Doudna and her colleagues produced their 1.8 Angstrom resolution crystallographic structure using the experimental end stations of Beamlines 8.2.1 and 8.3.1 at Berkeley Lab's Advanced Light Source (ALS). Both beamlines are powered by superconducting bending magnets -- "superbends" -- and both feature state-of-the-art multiple-wavelength anomalous diffraction (MAD) and macromolecular crystallography (MX) capabilities. Beamline 8.2.1 is part of the suite of protein crystallography beamlines that comprise the Berkeley Center for Structural Biology.

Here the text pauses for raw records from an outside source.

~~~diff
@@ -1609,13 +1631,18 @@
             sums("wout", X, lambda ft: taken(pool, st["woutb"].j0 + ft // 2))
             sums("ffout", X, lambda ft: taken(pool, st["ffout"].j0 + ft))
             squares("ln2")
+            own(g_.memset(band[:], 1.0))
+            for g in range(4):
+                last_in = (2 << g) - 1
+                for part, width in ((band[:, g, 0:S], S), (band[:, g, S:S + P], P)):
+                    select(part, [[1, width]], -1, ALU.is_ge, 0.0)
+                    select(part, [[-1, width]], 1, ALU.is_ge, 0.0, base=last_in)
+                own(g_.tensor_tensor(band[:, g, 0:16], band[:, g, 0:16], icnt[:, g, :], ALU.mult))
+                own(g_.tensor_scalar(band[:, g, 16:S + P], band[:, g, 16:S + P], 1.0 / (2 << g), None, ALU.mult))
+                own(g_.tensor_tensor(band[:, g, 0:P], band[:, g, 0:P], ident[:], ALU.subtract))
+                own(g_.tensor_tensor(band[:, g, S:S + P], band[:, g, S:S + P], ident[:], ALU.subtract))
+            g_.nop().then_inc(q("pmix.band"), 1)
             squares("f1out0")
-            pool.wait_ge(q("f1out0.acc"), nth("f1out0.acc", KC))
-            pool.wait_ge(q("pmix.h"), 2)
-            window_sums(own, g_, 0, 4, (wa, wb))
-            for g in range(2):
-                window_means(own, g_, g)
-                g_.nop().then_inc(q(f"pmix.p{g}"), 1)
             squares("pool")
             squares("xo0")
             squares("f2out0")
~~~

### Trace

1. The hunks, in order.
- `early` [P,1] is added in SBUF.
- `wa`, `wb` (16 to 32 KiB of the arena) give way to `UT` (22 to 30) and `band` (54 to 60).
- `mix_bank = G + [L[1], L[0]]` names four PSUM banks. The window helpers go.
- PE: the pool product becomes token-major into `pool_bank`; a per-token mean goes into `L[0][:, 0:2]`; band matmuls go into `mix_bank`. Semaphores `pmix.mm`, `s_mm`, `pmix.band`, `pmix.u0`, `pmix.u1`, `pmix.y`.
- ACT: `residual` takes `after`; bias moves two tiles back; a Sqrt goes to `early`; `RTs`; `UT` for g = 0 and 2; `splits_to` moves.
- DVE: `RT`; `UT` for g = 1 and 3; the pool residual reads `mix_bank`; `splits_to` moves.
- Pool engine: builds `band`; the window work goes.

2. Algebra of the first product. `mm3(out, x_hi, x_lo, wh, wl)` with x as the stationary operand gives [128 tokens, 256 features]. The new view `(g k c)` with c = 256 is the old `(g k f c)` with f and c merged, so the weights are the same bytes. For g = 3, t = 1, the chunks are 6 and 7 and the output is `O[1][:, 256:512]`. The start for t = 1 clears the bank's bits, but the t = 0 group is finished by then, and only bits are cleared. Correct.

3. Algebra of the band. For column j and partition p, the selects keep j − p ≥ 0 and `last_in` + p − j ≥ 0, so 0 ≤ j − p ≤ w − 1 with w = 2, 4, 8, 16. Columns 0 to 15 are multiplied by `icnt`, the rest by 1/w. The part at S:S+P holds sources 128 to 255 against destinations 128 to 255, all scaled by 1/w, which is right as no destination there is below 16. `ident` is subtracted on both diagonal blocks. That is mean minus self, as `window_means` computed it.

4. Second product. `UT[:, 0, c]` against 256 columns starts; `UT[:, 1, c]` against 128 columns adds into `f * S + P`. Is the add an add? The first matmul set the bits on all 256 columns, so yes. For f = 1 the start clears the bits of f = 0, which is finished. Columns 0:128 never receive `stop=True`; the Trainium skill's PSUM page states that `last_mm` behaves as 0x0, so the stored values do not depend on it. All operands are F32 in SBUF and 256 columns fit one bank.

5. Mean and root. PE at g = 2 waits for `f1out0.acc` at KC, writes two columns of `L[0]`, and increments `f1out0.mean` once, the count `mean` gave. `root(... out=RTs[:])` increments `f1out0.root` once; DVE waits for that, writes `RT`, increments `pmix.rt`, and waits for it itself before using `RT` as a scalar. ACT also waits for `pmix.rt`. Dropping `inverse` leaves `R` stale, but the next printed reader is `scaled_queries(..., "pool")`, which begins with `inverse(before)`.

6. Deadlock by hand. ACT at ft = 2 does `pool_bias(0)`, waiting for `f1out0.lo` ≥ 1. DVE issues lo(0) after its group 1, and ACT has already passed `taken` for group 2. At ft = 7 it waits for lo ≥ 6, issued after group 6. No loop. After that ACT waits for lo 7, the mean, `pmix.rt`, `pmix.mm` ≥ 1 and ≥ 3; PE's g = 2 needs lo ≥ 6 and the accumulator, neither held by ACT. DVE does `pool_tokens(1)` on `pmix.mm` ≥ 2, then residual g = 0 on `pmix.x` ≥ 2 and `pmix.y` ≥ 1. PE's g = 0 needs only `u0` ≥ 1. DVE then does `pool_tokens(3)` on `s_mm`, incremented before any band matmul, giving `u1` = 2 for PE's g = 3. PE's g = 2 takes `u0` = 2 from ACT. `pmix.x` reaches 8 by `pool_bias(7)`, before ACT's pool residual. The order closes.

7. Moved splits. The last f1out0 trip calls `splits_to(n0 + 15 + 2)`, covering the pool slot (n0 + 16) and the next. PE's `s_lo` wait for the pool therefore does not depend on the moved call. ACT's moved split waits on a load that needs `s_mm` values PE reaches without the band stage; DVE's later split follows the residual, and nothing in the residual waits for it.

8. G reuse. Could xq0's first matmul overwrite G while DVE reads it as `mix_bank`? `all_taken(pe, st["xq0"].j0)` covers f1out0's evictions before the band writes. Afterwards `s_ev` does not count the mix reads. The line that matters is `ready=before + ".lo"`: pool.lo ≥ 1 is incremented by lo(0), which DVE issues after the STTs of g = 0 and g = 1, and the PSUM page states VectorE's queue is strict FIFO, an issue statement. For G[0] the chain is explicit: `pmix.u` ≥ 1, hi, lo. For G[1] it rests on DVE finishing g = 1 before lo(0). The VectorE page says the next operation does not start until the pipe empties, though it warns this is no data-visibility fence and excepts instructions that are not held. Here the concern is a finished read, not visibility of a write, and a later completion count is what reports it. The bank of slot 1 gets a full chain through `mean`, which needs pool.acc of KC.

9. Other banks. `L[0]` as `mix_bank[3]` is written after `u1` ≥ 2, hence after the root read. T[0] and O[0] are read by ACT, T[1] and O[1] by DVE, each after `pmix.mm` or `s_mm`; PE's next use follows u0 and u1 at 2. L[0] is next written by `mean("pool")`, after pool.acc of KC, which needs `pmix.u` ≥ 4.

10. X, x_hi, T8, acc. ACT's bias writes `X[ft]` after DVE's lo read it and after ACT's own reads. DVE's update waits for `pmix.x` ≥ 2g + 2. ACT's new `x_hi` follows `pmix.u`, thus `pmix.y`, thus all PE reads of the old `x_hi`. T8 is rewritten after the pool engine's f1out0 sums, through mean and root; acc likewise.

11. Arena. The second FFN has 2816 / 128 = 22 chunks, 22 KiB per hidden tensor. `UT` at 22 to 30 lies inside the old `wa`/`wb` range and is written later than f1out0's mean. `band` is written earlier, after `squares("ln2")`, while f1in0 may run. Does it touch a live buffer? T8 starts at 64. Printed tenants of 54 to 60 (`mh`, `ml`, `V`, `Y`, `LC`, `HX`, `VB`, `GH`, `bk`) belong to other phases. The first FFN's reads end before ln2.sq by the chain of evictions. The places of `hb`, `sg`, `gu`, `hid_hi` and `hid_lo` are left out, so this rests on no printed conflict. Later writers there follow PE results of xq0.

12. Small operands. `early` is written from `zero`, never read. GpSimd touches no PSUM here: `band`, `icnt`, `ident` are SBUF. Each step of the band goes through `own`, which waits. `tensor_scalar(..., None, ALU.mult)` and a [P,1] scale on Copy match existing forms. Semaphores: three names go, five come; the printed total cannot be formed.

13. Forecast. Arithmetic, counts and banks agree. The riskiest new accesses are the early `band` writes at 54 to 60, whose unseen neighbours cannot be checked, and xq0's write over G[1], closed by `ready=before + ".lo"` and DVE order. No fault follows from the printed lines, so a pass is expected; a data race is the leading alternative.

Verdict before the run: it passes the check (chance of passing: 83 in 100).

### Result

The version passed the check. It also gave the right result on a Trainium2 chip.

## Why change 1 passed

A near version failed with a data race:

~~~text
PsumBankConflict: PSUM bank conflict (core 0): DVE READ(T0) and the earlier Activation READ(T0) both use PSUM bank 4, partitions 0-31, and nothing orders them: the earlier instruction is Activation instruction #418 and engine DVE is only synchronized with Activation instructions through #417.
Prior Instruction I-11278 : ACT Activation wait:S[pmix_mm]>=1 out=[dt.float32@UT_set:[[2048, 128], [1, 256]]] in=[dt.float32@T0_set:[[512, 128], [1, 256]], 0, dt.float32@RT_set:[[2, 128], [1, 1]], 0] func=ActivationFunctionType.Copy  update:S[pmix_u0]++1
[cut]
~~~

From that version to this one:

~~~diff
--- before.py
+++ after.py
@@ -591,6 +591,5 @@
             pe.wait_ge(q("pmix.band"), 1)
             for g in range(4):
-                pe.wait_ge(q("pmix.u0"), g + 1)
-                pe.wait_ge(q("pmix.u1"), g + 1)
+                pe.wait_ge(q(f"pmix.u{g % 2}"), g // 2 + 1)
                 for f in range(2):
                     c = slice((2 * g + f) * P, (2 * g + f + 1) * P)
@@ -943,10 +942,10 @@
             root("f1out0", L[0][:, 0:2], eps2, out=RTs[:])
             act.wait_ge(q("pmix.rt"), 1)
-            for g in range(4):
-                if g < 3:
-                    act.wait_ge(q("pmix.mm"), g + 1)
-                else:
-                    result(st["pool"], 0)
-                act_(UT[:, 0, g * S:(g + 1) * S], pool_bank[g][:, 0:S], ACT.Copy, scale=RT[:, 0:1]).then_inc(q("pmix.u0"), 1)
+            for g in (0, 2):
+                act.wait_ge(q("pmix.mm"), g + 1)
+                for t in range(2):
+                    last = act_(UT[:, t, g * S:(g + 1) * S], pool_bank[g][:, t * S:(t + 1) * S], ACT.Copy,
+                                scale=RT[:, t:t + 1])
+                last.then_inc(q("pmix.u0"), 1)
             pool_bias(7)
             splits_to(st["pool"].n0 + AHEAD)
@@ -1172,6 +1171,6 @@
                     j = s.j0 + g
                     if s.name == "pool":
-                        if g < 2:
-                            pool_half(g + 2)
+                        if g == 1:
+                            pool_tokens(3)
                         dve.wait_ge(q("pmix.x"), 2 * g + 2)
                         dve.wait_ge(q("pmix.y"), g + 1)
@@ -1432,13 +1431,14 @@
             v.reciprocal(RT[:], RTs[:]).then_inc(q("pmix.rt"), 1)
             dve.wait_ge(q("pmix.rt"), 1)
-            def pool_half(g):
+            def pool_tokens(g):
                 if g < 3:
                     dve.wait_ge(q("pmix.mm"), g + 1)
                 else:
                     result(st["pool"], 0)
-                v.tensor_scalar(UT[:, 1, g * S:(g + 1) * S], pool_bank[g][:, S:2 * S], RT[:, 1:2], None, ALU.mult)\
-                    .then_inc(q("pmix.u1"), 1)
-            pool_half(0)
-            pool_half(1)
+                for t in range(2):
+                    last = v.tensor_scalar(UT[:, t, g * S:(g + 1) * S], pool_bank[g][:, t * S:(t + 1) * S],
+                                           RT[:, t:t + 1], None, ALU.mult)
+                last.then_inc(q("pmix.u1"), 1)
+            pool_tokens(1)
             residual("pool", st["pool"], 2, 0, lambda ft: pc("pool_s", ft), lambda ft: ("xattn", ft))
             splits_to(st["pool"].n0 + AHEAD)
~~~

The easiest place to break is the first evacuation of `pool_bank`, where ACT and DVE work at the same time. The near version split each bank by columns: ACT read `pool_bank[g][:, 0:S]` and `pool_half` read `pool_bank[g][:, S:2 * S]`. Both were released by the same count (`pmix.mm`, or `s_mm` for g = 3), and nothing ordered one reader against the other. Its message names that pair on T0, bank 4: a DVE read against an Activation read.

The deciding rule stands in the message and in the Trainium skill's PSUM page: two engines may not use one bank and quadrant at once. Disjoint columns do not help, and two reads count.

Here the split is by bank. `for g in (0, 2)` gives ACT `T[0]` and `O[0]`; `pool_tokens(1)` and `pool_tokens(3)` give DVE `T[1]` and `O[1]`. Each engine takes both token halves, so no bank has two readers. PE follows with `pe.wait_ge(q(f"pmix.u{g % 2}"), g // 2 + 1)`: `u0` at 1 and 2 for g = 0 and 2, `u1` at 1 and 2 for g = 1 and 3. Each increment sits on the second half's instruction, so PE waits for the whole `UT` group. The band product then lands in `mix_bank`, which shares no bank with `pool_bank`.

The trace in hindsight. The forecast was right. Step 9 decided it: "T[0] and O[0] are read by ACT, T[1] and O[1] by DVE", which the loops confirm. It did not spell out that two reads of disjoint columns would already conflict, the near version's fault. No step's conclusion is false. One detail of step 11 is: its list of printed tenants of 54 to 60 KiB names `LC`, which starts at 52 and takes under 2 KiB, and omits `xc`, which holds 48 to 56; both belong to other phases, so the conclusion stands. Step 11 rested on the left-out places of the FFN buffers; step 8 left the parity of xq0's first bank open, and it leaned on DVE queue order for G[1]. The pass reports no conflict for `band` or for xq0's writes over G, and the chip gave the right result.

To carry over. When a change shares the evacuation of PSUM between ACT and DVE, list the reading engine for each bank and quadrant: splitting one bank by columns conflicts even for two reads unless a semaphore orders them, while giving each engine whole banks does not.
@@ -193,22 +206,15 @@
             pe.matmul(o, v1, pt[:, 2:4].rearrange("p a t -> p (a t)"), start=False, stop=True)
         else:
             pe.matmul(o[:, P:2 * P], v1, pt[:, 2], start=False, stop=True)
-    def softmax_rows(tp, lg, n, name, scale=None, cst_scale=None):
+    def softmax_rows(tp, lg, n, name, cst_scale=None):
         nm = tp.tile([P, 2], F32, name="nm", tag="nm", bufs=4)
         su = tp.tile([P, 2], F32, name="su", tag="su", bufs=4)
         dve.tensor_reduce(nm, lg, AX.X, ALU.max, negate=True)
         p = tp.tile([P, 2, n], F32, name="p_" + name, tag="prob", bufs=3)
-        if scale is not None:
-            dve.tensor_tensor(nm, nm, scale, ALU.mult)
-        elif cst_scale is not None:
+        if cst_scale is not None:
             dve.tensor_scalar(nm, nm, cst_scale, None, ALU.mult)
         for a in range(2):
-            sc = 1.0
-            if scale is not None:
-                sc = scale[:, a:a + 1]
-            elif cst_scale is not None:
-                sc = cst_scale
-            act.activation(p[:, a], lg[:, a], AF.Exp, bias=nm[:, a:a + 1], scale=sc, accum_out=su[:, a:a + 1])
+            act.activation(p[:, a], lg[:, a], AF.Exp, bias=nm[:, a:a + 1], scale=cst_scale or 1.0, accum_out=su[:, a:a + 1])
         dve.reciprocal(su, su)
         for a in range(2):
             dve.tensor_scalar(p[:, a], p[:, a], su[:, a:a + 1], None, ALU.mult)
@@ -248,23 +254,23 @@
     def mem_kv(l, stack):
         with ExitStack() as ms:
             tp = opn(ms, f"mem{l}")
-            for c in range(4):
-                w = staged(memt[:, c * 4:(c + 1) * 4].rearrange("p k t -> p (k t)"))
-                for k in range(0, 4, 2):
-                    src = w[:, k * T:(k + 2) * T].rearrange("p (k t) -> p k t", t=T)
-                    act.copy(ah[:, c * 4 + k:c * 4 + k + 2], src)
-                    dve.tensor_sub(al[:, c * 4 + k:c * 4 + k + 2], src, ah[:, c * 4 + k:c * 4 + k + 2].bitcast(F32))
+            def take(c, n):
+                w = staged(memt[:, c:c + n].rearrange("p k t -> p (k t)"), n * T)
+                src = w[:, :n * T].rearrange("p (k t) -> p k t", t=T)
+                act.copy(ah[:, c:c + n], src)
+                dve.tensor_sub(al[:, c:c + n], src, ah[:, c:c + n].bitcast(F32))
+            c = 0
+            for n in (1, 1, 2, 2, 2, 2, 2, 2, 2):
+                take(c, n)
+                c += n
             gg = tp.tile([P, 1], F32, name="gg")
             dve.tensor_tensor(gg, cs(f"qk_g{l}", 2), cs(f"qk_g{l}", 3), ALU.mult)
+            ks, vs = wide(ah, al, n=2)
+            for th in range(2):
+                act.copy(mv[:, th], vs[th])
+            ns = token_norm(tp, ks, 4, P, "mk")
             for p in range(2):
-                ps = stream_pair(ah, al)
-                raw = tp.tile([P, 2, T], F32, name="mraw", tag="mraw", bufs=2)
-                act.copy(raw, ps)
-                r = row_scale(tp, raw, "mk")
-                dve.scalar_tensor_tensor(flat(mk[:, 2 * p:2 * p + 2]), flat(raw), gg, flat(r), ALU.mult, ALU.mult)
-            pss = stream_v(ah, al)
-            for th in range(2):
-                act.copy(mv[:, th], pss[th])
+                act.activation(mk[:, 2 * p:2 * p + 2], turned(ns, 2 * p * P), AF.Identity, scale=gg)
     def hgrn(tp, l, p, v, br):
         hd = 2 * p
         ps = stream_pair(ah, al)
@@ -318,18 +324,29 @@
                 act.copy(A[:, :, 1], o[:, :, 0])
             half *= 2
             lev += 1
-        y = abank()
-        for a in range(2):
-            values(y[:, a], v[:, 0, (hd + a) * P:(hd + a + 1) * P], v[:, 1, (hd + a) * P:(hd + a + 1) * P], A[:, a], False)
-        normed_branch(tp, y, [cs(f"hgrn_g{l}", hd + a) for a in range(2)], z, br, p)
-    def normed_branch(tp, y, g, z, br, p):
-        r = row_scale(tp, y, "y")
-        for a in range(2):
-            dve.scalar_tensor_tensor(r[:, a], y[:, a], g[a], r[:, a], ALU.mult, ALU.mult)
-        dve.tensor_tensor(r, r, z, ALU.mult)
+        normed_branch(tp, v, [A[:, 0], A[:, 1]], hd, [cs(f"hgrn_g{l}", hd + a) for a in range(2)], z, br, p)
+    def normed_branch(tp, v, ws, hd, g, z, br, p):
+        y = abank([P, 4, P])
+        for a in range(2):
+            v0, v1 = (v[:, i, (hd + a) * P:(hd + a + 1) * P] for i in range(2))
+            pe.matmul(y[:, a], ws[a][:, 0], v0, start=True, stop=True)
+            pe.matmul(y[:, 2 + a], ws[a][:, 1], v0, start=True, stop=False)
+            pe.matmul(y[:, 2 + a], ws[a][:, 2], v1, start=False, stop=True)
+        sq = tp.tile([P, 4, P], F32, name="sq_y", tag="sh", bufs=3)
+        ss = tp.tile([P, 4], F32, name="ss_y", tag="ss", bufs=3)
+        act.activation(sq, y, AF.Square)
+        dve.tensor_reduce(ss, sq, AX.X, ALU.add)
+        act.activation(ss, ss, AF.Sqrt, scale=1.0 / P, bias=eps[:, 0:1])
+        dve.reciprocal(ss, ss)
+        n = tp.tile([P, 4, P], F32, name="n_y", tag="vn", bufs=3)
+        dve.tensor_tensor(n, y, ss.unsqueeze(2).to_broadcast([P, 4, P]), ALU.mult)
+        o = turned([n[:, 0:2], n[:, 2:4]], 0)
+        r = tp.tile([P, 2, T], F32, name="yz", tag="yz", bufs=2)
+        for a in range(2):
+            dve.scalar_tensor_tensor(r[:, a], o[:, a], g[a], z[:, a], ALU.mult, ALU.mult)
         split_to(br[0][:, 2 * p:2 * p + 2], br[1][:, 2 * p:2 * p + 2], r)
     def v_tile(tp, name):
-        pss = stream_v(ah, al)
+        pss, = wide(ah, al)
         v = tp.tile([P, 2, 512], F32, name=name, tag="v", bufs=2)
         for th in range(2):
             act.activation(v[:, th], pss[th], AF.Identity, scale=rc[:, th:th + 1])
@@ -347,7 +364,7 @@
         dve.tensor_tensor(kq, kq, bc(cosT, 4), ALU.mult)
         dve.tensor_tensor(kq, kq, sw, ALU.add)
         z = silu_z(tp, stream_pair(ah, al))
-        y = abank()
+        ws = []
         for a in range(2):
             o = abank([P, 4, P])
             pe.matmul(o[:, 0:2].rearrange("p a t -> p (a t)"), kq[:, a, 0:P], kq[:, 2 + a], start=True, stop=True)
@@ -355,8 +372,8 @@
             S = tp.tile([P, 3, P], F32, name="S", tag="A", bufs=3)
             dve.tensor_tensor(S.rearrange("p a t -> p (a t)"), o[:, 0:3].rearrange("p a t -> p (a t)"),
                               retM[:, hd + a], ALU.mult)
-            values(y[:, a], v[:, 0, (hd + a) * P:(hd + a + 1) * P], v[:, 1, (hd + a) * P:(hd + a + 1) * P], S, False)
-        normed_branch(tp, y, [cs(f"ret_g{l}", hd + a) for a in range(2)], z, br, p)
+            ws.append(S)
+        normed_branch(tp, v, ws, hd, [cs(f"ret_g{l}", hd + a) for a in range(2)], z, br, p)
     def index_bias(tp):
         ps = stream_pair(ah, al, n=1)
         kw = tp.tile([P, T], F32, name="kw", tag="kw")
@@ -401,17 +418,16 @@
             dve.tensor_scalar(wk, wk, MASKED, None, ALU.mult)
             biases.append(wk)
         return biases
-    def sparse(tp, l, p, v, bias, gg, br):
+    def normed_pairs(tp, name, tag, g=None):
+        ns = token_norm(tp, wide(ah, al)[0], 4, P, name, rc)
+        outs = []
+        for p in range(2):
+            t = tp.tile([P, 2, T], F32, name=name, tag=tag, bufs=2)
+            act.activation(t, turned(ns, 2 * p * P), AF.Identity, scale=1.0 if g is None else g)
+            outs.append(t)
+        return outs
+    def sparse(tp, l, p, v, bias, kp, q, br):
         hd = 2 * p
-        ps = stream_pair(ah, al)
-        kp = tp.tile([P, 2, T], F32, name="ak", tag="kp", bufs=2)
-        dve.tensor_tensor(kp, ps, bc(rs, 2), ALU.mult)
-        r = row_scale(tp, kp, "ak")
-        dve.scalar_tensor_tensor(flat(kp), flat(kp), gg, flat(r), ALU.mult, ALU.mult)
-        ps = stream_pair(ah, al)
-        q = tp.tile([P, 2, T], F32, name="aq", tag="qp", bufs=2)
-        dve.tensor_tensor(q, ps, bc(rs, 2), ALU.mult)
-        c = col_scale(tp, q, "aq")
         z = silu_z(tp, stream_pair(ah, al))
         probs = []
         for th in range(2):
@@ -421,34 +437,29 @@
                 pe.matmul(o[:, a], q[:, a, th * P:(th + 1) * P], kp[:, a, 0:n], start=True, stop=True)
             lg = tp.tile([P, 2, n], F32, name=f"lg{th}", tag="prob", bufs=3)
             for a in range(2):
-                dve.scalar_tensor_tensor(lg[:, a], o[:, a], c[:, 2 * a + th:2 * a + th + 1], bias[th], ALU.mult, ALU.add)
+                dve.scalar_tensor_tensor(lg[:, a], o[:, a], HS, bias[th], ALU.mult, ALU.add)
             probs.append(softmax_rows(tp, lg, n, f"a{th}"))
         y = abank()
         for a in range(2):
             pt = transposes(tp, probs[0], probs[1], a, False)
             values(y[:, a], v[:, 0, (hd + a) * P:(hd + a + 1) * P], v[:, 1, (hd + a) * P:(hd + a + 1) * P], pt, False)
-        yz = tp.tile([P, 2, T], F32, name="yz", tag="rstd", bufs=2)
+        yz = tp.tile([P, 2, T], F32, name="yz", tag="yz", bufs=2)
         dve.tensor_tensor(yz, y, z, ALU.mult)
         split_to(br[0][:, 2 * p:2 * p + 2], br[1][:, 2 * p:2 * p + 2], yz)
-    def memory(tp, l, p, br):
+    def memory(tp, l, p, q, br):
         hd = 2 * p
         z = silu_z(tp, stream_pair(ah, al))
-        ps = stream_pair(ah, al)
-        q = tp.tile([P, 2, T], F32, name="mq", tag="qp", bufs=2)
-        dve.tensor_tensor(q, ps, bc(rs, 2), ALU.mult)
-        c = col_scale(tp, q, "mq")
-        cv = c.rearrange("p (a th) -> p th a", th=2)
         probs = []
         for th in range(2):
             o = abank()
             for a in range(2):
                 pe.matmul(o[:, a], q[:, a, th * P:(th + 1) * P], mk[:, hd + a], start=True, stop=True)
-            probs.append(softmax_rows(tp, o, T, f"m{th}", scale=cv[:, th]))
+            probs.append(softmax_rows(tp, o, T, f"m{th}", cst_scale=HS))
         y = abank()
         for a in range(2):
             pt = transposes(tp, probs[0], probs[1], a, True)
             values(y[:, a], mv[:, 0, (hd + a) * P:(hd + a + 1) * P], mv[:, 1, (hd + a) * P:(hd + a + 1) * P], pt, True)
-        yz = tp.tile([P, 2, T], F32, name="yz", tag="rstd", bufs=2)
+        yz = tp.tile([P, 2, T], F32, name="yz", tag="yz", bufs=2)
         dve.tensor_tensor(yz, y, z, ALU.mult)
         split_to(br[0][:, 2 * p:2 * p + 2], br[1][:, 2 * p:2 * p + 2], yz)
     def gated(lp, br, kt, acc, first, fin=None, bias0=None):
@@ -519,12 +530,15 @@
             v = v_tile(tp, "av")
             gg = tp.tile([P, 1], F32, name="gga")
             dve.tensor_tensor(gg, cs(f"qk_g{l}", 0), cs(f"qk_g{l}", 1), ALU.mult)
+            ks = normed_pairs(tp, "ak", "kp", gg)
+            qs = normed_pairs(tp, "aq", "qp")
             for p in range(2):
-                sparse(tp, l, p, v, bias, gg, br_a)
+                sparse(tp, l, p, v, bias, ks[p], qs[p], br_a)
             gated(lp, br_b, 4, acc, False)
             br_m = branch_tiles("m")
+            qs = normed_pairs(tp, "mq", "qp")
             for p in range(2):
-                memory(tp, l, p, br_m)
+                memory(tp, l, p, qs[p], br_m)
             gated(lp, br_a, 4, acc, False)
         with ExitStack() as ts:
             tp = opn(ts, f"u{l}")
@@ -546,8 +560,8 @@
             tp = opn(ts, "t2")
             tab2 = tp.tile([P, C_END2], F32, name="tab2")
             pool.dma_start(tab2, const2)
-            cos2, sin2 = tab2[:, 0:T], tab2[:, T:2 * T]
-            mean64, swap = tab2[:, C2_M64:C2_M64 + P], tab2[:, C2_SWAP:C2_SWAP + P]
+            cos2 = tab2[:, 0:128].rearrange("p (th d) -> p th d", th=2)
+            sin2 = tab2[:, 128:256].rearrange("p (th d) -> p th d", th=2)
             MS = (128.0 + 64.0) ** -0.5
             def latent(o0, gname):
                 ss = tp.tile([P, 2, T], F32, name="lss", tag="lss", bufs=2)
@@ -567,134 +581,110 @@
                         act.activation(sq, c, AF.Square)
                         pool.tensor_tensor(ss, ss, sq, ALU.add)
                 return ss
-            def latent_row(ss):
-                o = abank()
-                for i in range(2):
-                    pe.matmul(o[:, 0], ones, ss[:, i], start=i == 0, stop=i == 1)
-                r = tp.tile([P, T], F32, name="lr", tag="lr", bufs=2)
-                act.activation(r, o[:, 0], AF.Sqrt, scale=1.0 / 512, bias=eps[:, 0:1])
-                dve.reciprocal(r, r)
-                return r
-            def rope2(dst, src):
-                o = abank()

"The ALS and its protein crystallography beamlines continue to be a critical resource for our research, " Doudna says.
The crRNAs used by the CRISPR/cas system for the targeted interference of foreign DNA join the growing ranks of small RNA molecules that mediate a variety of processes in both eukaryotes and prokaryotes. Understanding how these small RNA molecules work can improve our basic understanding of cell biology and provide important clues to the fundamental role of RNA in the evolution of life.
Says Doudna, "By investigating how bacteria produce and use small RNAs for selective gene targeting, we hope to gain insight into the fundamental features of the pathways that have proven evolutionarily useful for genetic control, both in the bacterial world and in the world of eukaryotes. Right now it looks like bacteria and eukaryotes have evolved entirely distinct pathways by which RNAs are used for gene regulation and that is pretty amazing!"
This work was supported in part by grants from the National Science Foundation and from the Bill and Melinda Gates Foundation.